Millennials are just really beginning to shape the economy and the workforce, which means retirement is also going to become an increasingly significant concern for this demographic.

According to a study from NerdWallet, the retirement age will likely be pushed back to 75, which is two years later than what might have been expected a few years ago. This is because of issues including money management, increasing student loan debt, and the rising cost of the rent. 

Because of a general distrust of Wall Street and their experience with the Great Recession, Millennials tend to avoid investing in the stock market, which is one of the prime ways generations before, namely Boomers, have built substantial nest eggs for retirement.

Millennials are more likely than older generations to hoard their spare cash instead of investing in riskier outlets that have higher returns.

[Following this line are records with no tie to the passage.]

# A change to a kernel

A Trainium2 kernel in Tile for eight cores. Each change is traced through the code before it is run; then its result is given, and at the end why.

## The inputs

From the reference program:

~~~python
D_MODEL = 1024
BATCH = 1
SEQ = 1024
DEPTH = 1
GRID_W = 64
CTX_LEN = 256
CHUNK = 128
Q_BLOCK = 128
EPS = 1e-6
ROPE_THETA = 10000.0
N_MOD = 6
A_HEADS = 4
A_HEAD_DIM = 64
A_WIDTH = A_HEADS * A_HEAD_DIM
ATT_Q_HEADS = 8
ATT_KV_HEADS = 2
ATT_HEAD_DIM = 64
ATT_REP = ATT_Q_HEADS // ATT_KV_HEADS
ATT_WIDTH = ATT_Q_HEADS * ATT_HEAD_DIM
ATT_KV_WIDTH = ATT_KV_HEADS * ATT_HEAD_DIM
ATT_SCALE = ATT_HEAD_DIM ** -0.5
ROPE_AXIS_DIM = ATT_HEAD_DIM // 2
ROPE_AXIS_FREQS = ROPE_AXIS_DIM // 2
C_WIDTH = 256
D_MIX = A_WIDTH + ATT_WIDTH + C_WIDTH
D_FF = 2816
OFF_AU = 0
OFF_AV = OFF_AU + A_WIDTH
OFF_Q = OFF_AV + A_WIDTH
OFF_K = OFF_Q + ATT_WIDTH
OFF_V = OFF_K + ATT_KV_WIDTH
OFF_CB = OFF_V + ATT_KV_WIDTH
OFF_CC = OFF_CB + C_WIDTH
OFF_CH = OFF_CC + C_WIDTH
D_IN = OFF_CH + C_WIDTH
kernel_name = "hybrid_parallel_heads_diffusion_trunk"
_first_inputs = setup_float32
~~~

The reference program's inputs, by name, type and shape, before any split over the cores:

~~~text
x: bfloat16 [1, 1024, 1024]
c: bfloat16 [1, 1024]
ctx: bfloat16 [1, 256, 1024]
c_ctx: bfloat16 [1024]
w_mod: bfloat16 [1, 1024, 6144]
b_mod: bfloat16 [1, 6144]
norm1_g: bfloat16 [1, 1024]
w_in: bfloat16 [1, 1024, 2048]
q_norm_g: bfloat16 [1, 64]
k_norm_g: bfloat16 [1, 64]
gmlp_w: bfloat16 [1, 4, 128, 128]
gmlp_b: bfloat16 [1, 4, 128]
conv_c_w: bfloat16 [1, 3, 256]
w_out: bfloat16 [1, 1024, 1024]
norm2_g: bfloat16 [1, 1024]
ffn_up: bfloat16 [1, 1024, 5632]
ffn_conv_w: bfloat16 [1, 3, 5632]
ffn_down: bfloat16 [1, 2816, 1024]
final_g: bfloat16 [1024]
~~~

With all these statistics floating around, some people may feel the retirement picture is all doom and gloom, but there are still an abundance of opportunities not just to prepare for a comfortable retirement, but even to do it early.

What “retiring early” means to each generation may be somewhat different. For example, early retirement for Generation X may be retiring at 60, whereas for Millennials it could be 70; regardless, many of the concepts of retiring early are the same. You may even want to retire decades early, and it’s not out of the realm of possibility—with smart, thoughtful planning.


Early Retirement Planning

With this in-depth guide on how to retire early, we’ll show how you can sidestep some of the many hurdles facing your retirement plans, regardless of what generation you’re part of, and make smart plans not just to have the opportunity to retire, but to do so early.

We’ll provide seven easy, actionable steps that can help create your strategy for retirement so you’re not left scrambling at what should be the end of your career.

Know the Numbers

Perhaps the most important yet simplest way to get on the path toward an early retirement plan is to know the numbers.

So many people don’t have the slightest idea of how much they will need to comfortably retire, so there’s no real way for them to know how to get to that point.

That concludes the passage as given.